Modifications and Interruptions. We reserve the right to change, modify, or remove components or contents of the Services at any time or for any reason at our sole discretion of the sole discretion of third-party providers without notice. We and any third-party providers also reserve the right to modify or discontinue all or part of the Services without notice at any time. We will not be liable to you or any third-party for any modification, price change, suspension, or discontinuance of the Services.

We cannot guarantee the Services will be available at all times. We or third-party providers my experience hardware, software, or other problems or need to perform maintenance related to the Services, resulting in interruptions, delays, or errors. We reserve the right to change, revise, update, suspend, discontinue, or otherwise modify the Services at any time or for any reason without notice to you. You agree that we have no liability whatsoever for any loss, damage, or inconvenience cause by your inability to access or use the Services during any downtime or discontinuance of the Services. Nothing in these Terms will be construed to obligate us to maintain and support the Services or to supply any corrections, updates, or releases in connection therewith. 

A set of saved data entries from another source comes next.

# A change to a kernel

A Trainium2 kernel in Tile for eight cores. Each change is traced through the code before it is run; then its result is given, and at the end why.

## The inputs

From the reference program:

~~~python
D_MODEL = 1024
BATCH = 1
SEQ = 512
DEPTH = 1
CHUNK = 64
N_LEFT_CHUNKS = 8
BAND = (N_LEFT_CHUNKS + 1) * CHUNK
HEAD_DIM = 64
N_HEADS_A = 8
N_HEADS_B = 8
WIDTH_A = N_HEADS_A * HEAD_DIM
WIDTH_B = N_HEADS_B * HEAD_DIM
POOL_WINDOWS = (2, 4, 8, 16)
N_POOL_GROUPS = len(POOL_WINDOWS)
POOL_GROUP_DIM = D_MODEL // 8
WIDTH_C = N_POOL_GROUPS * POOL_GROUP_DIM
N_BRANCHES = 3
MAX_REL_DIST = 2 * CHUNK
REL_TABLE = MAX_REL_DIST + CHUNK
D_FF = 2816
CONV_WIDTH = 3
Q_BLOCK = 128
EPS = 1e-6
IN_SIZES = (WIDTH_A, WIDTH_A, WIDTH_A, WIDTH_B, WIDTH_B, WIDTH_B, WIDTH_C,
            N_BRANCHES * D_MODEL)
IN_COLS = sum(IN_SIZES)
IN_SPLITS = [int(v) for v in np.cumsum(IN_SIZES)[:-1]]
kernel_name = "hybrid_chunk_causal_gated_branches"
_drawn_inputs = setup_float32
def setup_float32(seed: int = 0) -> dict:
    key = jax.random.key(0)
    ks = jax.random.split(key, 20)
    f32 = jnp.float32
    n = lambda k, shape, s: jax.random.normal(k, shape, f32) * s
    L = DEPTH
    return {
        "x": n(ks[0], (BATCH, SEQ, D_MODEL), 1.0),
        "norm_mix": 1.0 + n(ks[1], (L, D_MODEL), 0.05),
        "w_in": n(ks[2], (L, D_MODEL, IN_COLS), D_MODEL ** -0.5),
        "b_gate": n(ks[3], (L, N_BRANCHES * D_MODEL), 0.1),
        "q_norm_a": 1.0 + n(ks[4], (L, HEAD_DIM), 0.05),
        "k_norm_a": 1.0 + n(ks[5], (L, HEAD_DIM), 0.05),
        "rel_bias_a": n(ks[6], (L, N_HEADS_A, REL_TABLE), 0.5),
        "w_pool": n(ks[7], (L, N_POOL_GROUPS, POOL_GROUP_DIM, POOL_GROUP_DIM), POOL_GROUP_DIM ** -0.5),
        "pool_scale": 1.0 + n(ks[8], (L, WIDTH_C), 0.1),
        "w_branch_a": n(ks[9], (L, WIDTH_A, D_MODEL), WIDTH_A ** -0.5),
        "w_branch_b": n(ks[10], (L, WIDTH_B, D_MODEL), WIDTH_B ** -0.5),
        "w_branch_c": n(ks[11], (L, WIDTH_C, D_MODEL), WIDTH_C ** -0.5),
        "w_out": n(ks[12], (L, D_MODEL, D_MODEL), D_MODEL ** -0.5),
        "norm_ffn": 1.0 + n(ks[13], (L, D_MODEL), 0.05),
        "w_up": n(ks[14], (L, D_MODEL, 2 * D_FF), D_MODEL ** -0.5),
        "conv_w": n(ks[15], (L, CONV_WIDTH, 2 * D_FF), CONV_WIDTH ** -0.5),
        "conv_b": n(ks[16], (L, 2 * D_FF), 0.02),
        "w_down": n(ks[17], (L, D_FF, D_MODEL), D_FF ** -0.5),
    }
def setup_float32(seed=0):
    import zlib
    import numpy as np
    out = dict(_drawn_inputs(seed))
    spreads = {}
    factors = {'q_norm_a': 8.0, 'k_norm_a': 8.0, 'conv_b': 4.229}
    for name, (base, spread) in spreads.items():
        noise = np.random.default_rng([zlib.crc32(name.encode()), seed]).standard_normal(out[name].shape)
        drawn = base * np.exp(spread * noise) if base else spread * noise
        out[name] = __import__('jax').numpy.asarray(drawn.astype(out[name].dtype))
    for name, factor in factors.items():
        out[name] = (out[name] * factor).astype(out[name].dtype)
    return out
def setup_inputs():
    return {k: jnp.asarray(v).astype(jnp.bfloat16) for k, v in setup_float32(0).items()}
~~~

Annex E – Terms and Conditions Related to Managed Services

Term of Agreement. Managed Services will commence upon Customer placing order and will continue until terminated by either Party.

Payment. Customer agrees to remit payment for Reputation Management Services on the first day of each month for services to be rendered in that month.

Termination. This Agreement with respect to Reputation Management Services may be terminated by either Party upon 30 days’ prior written notice to the other Party. An email notice by one Party will suffice.